• **What you have to do**
Look below for the line holding "## The result" and the line holding "for place in". Transcribe exactly those lines and all lines between them, nothing more.

##### Input data

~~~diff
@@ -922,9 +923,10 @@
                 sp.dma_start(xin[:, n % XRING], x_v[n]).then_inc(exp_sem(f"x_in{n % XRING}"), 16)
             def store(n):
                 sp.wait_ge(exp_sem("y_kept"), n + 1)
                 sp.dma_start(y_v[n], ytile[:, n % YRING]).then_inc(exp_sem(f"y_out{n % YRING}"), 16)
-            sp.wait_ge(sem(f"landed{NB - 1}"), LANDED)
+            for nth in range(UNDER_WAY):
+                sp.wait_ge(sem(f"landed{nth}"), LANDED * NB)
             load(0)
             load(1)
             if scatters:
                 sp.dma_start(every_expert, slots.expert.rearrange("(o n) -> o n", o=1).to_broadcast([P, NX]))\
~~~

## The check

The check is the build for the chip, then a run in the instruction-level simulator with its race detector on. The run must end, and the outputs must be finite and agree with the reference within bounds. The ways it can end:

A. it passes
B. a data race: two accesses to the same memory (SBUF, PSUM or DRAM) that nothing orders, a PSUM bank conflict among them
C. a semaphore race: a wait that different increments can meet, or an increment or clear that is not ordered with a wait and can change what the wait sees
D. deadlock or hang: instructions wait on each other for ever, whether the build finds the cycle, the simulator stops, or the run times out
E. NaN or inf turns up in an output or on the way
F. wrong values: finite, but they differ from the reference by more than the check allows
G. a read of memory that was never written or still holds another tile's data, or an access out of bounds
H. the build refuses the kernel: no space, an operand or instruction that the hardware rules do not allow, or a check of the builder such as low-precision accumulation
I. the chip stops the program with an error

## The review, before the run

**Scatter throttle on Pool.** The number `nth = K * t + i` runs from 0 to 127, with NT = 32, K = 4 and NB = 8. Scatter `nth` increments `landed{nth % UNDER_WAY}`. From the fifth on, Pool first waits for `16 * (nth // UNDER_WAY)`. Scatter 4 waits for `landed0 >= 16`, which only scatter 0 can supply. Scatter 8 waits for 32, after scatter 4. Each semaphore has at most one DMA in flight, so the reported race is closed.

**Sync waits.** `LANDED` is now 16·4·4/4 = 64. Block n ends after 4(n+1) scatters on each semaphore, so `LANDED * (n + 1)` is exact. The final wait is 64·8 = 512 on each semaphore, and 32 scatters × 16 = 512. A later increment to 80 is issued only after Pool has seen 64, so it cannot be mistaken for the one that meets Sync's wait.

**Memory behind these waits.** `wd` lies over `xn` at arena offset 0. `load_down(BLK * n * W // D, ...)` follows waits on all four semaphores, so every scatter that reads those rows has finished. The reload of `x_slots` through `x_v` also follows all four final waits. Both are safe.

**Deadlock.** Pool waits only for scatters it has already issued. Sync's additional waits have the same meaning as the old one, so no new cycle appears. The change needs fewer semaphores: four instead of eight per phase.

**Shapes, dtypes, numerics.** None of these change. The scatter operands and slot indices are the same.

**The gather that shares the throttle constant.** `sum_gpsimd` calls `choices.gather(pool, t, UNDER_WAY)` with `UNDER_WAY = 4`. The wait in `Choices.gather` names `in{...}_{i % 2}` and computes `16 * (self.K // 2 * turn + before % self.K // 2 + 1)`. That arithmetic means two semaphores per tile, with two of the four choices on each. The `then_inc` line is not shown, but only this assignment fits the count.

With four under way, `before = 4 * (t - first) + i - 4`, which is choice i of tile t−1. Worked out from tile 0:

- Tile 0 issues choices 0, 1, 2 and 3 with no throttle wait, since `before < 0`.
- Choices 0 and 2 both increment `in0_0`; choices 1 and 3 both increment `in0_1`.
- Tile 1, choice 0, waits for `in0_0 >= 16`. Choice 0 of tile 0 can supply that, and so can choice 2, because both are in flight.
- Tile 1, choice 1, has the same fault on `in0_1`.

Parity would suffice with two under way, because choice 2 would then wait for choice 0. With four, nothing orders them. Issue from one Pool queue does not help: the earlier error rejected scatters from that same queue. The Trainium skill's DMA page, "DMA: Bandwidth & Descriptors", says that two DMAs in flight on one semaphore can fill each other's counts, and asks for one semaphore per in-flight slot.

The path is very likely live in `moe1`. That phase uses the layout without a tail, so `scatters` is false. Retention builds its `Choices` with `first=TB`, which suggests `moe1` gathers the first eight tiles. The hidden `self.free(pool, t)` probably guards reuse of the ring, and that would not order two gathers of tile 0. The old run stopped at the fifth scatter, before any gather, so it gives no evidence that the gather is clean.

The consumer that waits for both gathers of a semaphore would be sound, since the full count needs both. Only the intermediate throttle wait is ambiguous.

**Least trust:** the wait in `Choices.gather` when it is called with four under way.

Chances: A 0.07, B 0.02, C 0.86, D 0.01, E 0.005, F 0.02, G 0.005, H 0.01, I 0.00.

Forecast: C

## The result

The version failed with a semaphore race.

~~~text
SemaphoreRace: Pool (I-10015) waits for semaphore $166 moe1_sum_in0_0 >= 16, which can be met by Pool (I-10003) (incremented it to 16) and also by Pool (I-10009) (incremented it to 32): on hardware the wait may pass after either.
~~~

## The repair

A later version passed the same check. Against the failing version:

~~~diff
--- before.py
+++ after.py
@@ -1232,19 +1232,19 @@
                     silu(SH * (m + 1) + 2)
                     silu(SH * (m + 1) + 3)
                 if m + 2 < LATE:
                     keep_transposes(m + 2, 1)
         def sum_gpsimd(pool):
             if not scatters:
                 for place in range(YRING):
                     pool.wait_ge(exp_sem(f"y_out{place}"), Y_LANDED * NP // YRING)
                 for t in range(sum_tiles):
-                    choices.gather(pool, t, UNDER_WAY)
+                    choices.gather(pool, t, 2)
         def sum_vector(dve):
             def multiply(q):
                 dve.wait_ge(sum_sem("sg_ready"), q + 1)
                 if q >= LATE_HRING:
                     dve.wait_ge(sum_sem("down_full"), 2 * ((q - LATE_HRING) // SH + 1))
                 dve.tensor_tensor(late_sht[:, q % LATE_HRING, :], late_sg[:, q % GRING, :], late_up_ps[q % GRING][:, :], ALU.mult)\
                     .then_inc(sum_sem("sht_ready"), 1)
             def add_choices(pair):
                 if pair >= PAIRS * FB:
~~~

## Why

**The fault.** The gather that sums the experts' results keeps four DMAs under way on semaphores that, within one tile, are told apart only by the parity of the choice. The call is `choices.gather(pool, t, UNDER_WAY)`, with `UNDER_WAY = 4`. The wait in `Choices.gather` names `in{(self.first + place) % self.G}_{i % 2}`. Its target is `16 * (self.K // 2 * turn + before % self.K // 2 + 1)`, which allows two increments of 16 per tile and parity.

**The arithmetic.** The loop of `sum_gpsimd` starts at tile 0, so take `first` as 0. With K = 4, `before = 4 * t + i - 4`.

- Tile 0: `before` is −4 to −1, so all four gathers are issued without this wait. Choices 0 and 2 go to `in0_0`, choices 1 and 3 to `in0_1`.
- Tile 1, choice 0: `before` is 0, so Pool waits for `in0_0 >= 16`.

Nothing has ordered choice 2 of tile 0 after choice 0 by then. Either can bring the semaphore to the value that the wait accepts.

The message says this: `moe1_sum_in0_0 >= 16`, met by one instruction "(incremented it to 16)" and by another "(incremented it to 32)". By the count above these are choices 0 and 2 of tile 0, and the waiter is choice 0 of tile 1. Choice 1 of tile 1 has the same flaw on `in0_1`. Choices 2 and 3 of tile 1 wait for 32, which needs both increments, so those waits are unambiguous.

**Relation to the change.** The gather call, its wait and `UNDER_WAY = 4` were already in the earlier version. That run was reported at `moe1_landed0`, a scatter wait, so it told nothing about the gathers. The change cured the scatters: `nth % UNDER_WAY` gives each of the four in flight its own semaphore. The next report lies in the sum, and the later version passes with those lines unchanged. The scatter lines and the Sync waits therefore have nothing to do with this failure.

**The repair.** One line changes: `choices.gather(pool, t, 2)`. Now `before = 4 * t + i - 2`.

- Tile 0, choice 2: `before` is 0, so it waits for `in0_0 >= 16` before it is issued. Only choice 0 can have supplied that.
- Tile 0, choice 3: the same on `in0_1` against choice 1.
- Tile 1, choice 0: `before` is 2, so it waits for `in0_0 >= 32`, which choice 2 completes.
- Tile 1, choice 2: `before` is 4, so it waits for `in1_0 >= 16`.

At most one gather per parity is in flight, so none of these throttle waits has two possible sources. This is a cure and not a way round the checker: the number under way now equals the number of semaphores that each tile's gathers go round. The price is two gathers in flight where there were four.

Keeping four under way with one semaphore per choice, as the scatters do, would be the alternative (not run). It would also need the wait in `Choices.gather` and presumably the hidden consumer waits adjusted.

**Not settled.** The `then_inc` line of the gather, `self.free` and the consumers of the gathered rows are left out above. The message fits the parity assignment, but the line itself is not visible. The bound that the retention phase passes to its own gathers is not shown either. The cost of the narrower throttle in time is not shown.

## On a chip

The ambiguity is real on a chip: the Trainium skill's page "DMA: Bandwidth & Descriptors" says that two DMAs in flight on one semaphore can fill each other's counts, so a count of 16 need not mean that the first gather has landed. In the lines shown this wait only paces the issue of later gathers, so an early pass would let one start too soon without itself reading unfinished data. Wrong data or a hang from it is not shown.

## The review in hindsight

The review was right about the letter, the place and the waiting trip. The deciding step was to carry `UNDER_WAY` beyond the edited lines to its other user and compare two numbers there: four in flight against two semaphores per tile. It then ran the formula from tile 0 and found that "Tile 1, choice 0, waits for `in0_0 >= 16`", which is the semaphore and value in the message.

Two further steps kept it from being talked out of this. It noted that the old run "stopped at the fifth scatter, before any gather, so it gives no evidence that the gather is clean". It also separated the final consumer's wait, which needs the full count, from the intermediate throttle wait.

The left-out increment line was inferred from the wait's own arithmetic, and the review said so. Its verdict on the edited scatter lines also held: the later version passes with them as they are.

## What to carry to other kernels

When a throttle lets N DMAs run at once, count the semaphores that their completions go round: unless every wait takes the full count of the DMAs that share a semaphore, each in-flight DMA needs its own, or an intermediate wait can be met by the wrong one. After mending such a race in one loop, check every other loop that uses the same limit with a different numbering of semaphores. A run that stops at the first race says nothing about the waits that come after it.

##########

• **Your solution**
## The result

The version failed with a semaphore race.

~~~text
SemaphoreRace: Pool (I-10015) waits for semaphore $166 moe1_sum_in0_0 >= 16, which can be met by Pool (I-10003) (incremented it to 16) and also by Pool (I-10009) (incremented it to 32): on hardware the wait may pass after either.
~~~

## The repair

A later version passed the same check. Against the failing version:

~~~diff
--- before.py
+++ after.py
@@ -1232,19 +1232,19 @@
                     silu(SH * (m + 1) + 2)
                     silu(SH * (m + 1) + 3)
                 if m + 2 < LATE:
                     keep_transposes(m + 2, 1)
         def sum_gpsimd(pool):
             if not scatters:
                 for place in range(YRING):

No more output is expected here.